PRESS ROOM

Archive: Detroit Zoological Society Hosts International Amphibian Management School

Animal care staff to receive training February 26-March 2

February 8, 2018

ROYAL OAK, Mich., 

The Detroit Zoo will be hopping with “amphibiphiles” when amphibian care staff from zoos around the country – as well as Haiti, Chile and Canada – convene for the annual Association of Zoos & Aquariums (AZA) Amphibian Management School Feb. 26 through March 2.

The training course will highlight current research on captive amphibian behavior and ecology, techniques for assessing environmental and husbandry factors affecting welfare, management and exhibit design, and identification and resolution of welfare issues.

“Participants will leave here with greater knowledge about amphibians, new skills to help ensure that amphibians are receiving great care and are thriving at their institutions, and ways to help wild amphibians around the world,” said Scott Carter, chief life sciences officer for the Detroit Zoological Society (DZS).

Drawing on expertise from the AZA’s Amphibian Taxon Advisory Group, the training includes presentations and hands-on activities to expose students to the care of amphibians in zoos and aquariums.

The five-day training course will conclude with a field trip to the Belle Isle Nature Center to survey mudpuppies – a large, permanently aquatic, native Michigan salamander. The DZS regularly monitors mudpuppies off the shore of Belle Isle, conducting catch-and-release surveys to track and better understand local populations. The information gathered in the surveys provides a baseline for how mudpuppy populations are faring and helps to monitor the health of the Detroit River ecosystem.

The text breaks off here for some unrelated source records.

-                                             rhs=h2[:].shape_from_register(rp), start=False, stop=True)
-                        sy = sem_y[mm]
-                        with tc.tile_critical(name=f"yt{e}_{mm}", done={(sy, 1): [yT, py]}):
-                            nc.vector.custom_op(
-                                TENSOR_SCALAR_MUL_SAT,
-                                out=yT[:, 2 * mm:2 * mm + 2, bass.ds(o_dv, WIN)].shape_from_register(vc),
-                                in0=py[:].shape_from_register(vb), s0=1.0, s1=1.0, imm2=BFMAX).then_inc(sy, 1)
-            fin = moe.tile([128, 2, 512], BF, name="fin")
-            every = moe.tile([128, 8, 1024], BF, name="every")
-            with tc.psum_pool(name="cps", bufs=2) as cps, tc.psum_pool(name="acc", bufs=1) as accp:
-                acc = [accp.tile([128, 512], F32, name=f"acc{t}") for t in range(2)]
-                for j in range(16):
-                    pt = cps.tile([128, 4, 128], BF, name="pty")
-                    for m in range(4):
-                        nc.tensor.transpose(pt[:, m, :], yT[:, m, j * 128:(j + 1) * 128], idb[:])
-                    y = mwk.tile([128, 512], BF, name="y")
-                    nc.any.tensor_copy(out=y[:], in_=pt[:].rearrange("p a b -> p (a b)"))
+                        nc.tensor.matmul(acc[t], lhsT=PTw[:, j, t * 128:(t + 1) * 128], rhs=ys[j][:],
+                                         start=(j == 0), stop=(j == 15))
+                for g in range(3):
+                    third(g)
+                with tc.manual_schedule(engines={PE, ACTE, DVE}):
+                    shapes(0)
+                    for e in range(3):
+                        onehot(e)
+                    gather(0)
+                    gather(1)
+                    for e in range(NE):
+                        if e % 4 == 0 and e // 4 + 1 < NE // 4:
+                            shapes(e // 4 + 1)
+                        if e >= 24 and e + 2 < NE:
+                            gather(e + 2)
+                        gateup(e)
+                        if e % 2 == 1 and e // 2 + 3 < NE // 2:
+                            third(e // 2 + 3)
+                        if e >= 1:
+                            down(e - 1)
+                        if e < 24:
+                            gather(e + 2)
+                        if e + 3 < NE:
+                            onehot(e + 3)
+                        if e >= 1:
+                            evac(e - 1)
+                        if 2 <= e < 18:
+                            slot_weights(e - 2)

The Detroit Zoo is home to the National Amphibian Conservation Center, distinguished as the first major conservation facility dedicated entirely to conserving and exhibiting amphibians when it opened in 2001. The award-winning, state-of-the-art facility is renowned for amphibian conservation, care, exhibition and research and houses a spectacular diversity of frogs, toads, salamanders, newts and caecilians.